Six months into 2021, we are still experiencing a market of ups and downs. The S&P 500 is chugging along nicely with a 14% gain year to date, but stocks like Apple (NASDAQ:AAPL) and Amazon (NASDAQ:AMZN) -- both of which came out with mind-blowing revenue and earnings numbers earlier in the year -- have somehow failed to climb. In fact, as of this writing, Apple stock is down 1.9% on the year, while Amazon stock has had its moments but is currently sitting at only a 5% gain. Perhaps investors are looking for news on companies that will be life-changing, or even life-saving?
Clovis Oncology (NASDAQ:CLVS) may fit that bill. As a biotech aimed at improving and saving lives, Clovis is focused on advancing the fight against cancer with treatments for patients across the U.S., Europe, and internationally.
Signs of a breakthrough
In March of this year, Clovis announced that phase 3 trials for its ovarian cancer treatment drug, Rubraca, met their primary endpoint. In patients with advanced relapsed ovarian cancer, the studies found that Rubraca significantly improved progression-free survival when compared to chemotherapy.
Although the U.S. Food and Drug Administration (FDA) granted approval of Rubraca in 2016 for use as a maintenance treatment for ovarian cancer, the new studies show that the drug can be effectively used in relapse patients with advanced disease, for whom there are currently a limited number of options. If approved by the FDA for advanced treatment, Rubraca will provide Clovis with the opportunity to grow revenue while extending the lives of more patients.
The ovarian cancer market, valued at $1.8 billion in 2018, is expected to grow at a compound annual growth rate (CAGR) of 16% through 2027, driven by a growing ovarian cancer incidence rate, increasing health expenses, and a growing number of clinical trials. An expansion into this market could provide Clovis with greater revenue opportunity, building on its 2020 results.
2020 full-year revenue for Rubraca was up 15% over 2019, supported by a 10% increase for the fourth quarter on a year-over-year basis. Clovis also did a nice job of corralling expenses, which were reduced by 22% for the full year compared with 2019, thanks primarily to lowered research and development (R&D) spending on Rubraca trials. The company anticipates those expenses to be further reduced during 2021.

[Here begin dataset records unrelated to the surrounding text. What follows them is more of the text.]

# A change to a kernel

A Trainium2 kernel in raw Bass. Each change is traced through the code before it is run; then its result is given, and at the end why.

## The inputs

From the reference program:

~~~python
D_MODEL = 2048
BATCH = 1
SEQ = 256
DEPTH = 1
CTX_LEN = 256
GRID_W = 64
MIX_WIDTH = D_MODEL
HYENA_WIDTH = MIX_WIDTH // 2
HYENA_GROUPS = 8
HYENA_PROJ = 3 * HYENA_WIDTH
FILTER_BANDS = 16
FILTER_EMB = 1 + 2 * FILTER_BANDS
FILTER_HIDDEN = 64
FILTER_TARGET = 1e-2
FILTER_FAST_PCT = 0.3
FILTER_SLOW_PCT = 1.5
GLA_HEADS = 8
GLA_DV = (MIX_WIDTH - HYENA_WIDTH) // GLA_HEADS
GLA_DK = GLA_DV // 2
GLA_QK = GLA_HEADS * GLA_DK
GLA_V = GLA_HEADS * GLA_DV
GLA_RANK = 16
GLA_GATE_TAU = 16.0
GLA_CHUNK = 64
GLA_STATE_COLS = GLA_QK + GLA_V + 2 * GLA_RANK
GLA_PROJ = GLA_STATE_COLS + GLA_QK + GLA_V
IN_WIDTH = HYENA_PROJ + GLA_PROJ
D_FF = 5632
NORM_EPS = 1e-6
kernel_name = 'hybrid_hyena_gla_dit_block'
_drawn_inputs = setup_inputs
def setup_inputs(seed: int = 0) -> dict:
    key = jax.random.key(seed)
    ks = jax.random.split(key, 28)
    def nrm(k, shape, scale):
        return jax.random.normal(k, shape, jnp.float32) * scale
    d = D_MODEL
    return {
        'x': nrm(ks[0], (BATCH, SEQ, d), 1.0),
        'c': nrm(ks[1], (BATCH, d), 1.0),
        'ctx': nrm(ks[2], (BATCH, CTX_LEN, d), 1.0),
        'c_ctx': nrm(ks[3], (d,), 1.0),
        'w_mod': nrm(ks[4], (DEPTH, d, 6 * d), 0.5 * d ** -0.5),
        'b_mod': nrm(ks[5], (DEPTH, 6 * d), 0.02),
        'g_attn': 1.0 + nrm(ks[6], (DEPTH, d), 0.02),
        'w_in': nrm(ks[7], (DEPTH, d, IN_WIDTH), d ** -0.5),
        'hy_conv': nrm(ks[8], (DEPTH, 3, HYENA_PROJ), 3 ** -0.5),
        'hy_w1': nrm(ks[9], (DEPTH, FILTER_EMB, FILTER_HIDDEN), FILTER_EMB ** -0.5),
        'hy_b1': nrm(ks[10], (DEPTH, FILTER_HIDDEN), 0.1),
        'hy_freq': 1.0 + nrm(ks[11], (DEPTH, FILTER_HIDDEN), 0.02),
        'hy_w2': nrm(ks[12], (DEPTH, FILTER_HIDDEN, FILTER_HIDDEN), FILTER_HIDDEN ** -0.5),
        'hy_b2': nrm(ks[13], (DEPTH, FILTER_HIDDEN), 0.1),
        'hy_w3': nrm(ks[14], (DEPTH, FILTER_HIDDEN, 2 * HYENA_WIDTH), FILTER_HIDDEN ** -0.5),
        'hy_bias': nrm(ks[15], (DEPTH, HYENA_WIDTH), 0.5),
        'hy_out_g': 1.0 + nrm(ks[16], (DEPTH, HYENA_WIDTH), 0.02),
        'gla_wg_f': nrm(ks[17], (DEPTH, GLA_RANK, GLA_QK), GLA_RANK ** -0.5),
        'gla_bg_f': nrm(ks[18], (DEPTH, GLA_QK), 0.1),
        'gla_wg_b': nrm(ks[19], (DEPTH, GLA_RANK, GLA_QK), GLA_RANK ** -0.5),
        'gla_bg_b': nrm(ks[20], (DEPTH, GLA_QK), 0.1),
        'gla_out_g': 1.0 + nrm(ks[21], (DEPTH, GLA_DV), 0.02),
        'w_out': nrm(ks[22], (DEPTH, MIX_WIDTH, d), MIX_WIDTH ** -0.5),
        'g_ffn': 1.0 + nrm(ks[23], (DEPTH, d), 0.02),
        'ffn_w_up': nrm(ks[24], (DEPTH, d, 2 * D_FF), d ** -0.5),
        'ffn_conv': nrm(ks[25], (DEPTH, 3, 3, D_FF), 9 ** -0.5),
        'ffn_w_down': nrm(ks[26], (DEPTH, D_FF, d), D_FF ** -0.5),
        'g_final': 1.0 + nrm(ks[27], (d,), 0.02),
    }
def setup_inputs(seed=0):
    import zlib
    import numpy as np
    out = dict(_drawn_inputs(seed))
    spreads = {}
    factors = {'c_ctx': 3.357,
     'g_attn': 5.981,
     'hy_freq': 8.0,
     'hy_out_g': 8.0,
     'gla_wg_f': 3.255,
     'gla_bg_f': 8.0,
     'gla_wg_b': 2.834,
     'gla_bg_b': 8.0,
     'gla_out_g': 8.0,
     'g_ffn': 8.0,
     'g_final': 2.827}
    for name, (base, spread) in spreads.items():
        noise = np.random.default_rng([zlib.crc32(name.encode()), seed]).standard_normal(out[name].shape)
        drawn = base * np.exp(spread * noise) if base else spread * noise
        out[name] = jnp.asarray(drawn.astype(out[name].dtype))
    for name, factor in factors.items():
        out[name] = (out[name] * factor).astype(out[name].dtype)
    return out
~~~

So far, it's making good on plans to continue with its reduction in R&D spend, successfully bringing that number down by $28 million year over year during the first quarter. However, based on first-quarter revenue results, Clovis will need the additional growth opportunity of a growing market to get back to 2020-type revenue numbers and signs of improvement. Revenues for the first quarter of 2021 came in at a less-than-stellar $38 million, an 11% decline from the same period last year.
For investors, the combination of higher revenue and lower expenses during 2020 resulted in an improvement in earnings per share. Though the company still experienced a net loss for the year, the amount of loss per share decreased by 41%, from a loss of $7.43 in 2019 to a loss of $4.38 in 2020.
What's the current hype?
The company's Rubraca received FDA approval during 2020 as a treatment to help fight prostate cancer, and its product pipeline is putting up a battle with some heavyweight competition. Now, promising clinical trials for advanced relapse of ovarian cancer and a potential stock short squeeze are gaining hype.
The announcement of successful phase 3 trials in March caused the stock price to shoot up by 60% shortly after. Then it slid back down -- until it garnered some notice on Reddit's r/WallStreetBets. The hype on Reddit really didn't do long-term investors any favors. The stock spiked by about 25%, just enough to possibly make some grab-'n'-go retail investors a small profit, but has since started to slide once again slide, even with the short interest still at a huge 31%.
The combination of promise and hype is a great reason to keep an eye on Clovis, especially if you're already invested. An average analyst 12-month price target of $6.63 leaves room for a 15% jump from today's price, and a high target of $12 is a nice teaser. But for now, as the hype cools off, being on the sidelines until second-quarter numbers are reported might be good for those thinking about jumping in.